> **What the task requires**
Please return all of the data exactly as written.
-- Task material follows --
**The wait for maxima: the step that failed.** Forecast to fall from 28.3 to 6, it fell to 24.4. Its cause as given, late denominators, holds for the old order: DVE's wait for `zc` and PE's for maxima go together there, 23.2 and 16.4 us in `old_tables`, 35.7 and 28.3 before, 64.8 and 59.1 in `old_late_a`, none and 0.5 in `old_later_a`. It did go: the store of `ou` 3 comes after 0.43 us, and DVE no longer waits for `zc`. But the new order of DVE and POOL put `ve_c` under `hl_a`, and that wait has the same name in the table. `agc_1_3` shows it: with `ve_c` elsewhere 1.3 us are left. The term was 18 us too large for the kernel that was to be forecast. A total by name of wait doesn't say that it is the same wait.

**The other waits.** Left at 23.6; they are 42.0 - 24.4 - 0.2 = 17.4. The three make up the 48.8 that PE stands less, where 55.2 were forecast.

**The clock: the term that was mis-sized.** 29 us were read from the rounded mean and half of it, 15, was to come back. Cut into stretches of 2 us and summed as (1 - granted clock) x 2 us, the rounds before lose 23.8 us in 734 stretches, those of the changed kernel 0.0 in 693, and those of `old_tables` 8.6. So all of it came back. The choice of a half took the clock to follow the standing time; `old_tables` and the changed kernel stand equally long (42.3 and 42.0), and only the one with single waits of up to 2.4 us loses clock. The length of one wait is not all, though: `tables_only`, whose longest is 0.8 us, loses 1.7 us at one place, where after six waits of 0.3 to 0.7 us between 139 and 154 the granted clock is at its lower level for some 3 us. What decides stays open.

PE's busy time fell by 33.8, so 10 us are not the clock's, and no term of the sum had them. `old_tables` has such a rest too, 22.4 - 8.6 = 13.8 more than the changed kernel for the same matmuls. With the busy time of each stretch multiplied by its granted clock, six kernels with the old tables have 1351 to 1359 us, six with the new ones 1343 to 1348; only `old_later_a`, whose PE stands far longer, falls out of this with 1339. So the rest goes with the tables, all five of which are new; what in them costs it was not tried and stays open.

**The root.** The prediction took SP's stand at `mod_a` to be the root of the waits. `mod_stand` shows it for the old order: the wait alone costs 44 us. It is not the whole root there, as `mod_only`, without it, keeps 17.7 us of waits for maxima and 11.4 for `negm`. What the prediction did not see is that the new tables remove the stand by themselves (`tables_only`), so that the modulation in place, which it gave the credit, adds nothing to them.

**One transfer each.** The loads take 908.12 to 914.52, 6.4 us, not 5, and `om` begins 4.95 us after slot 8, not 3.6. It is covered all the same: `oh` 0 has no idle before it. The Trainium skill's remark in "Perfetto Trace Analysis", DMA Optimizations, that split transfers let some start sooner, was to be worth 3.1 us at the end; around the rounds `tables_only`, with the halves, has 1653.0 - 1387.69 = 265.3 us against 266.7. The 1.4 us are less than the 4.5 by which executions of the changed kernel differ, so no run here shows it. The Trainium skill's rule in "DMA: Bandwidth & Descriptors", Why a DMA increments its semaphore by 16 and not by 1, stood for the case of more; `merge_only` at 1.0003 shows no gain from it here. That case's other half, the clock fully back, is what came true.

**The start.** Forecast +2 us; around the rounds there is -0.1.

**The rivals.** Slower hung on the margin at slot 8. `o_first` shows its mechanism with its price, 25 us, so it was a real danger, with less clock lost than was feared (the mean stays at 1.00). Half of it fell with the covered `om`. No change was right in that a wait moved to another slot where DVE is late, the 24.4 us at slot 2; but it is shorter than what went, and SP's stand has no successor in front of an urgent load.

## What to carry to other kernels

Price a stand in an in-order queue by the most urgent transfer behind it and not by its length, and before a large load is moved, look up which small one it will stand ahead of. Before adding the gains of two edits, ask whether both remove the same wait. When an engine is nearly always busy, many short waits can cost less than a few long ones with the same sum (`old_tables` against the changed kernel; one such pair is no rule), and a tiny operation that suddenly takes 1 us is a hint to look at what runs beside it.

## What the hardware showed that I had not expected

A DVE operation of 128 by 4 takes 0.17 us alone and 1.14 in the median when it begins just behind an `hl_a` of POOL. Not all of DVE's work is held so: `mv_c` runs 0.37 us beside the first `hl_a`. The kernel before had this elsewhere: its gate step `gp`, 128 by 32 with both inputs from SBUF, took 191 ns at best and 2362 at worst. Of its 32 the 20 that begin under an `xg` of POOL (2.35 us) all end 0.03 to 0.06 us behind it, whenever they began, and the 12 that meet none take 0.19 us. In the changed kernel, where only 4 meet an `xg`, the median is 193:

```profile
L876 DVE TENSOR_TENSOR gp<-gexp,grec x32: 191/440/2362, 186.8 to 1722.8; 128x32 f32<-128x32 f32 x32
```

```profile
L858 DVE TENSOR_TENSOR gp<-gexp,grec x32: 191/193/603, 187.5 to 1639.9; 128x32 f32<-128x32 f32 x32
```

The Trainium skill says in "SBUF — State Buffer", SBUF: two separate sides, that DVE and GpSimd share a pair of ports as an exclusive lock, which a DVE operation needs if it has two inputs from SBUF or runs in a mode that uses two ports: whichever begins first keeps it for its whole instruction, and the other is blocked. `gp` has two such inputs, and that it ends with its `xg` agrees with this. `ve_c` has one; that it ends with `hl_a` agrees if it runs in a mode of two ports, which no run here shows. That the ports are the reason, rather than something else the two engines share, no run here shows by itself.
-- Task material concluded --
> **Solution**
**The wait for maxima: the step that failed.** Forecast to fall from 28.3 to 6, it fell to 24.4. Its cause as given, late denominators, holds for the old order: DVE's wait for `zc` and PE's for maxima go together there, 23.2 and 16.4 us in `old_tables`, 35.7 and 28.3 before, 64.8 and 59.1 in `old_late_a`, none and 0.5 in `old_later_a`. It did go: the store of `ou` 3 comes after 0.43 us, and DVE no longer waits for `zc`. But the new order of DVE and POOL put `ve_c` under `hl_a`, and that wait has the same name in the table. `agc_1_3` shows it: with `ve_c` elsewhere 1.3 us are left. The term was 18 us too large for the kernel that was to be forecast. A total by name of wait doesn't say that it is the same wait.

**The other waits.** Left at 23.6; they are 42.0 - 24.4 - 0.2 = 17.4. The three make up the 48.8 that PE stands less, where 55.2 were forecast.

**The clock: the term that was mis-sized.** 29 us were read from the rounded mean and half of it, 15, was to come back. Cut into stretches of 2 us and summed as (1 - granted clock) x 2 us, the rounds before lose 23.8 us in 734 stretches, those of the changed kernel 0.0 in 693, and those of `old_tables` 8.6. So all of it came back. The choice of a half took the clock to follow the standing time; `old_tables` and the changed kernel stand equally long (42.3 and 42.0), and only the one with single waits of up to 2.4 us loses clock. The length of one wait is not all, though: `tables_only`, whose longest is 0.8 us, loses 1.7 us at one place, where after six waits of 0.3 to 0.7 us between 139 and 154 the granted clock is at its lower level for some 3 us. What decides stays open.

PE's busy time fell by 33.8, so 10 us are not the clock's, and no term of the sum had them. `old_tables` has such a rest too, 22.4 - 8.6 = 13.8 more than the changed kernel for the same matmuls. With the busy time of each stretch multiplied by its granted clock, six kernels with the old tables have 1351 to 1359 us, six with the new ones 1343 to 1348; only `old_later_a`, whose PE stands far longer, falls out of this with 1339. So the rest goes with the tables, all five of which are new; what in them costs it was not tried and stays open.

**The root.** The prediction took SP's stand at `mod_a` to be the root of the waits. `mod_stand` shows it for the old order: the wait alone costs 44 us. It is not the whole root there, as `mod_only`, without it, keeps 17.7 us of waits for maxima and 11.4 for `negm`. What the prediction did not see is that the new tables remove the stand by themselves (`tables_only`), so that the modulation in place, which it gave the credit, adds nothing to them.

**One transfer each.** The loads take 908.12 to 914.52, 6.4 us, not 5, and `om` begins 4.95 us after slot 8, not 3.6. It is covered all the same: `oh` 0 has no idle before it. The Trainium skill's remark in "Perfetto Trace Analysis", DMA Optimizations, that split transfers let some start sooner, was to be worth 3.1 us at the end; around the rounds `tables_only`, with the halves, has 1653.0 - 1387.69 = 265.3 us against 266.7. The 1.4 us are less than the 4.5 by which executions of the changed kernel differ, so no run here shows it. The Trainium skill's rule in "DMA: Bandwidth & Descriptors", Why a DMA increments its semaphore by 16 and not by 1, stood for the case of more; `merge_only` at 1.0003 shows no gain from it here. That case's other half, the clock fully back, is what came true.

**The start.** Forecast +2 us; around the rounds there is -0.1.

**The rivals.** Slower hung on the margin at slot 8. `o_first` shows its mechanism with its price, 25 us, so it was a real danger, with less clock lost than was feared (the mean stays at 1.00). Half of it fell with the covered `om`. No change was right in that a wait moved to another slot where DVE is late, the 24.4 us at slot 2; but it is shorter than what went, and SP's stand has no successor in front of an urgent load.

## What to carry to other kernels

Price a stand in an in-order queue by the most urgent transfer behind it and not by its length, and before a large load is moved, look up which small one it will stand ahead of. Before adding the gains of two edits, ask whether both remove the same wait. When an engine is nearly always busy, many short waits can cost less than a few long ones with the same sum (`old_tables` against the changed kernel; one such pair is no rule), and a tiny operation that suddenly takes 1 us is a hint to look at what runs beside it.

## What the hardware showed that I had not expected

A DVE operation of 128 by 4 takes 0.17 us alone and 1.14 in the median when it begins just behind an `hl_a` of POOL. Not all of DVE's work is held so: `mv_c` runs 0.37 us beside the first `hl_a`. The kernel before had this elsewhere: its gate step `gp`, 128 by 32 with both inputs from SBUF, took 191 ns at best and 2362 at worst. Of its 32 the 20 that begin under an `xg` of POOL (2.35 us) all end 0.03 to 0.06 us behind it, whenever they began, and the 12 that meet none take 0.19 us. In the changed kernel, where only 4 meet an `xg`, the median is 193:

```profile
L876 DVE TENSOR_TENSOR gp<-gexp,grec x32: 191/440/2362, 186.8 to 1722.8; 128x32 f32<-128x32 f32 x32
```

```profile
L858 DVE TENSOR_TENSOR gp<-gexp,grec x32: 191/193/603, 187.5 to 1639.9; 128x32 f32<-128x32 f32 x32
```

The Trainium skill says in "SBUF — State Buffer", SBUF: two separate sides, that DVE and GpSimd share a pair of ports as an exclusive lock, which a DVE operation needs if it has two inputs from SBUF or runs in a mode that uses two ports: whichever begins first keeps it for its whole instruction, and the other is blocked. `gp` has two such inputs, and that it ends with its `xg` agrees with this. `ve_c` has one; that it ends with `hl_a` agrees if it runs in a mode of two ports, which no run here shows. That the ports are the reason, rather than something else the two engines share, no run here shows by itself.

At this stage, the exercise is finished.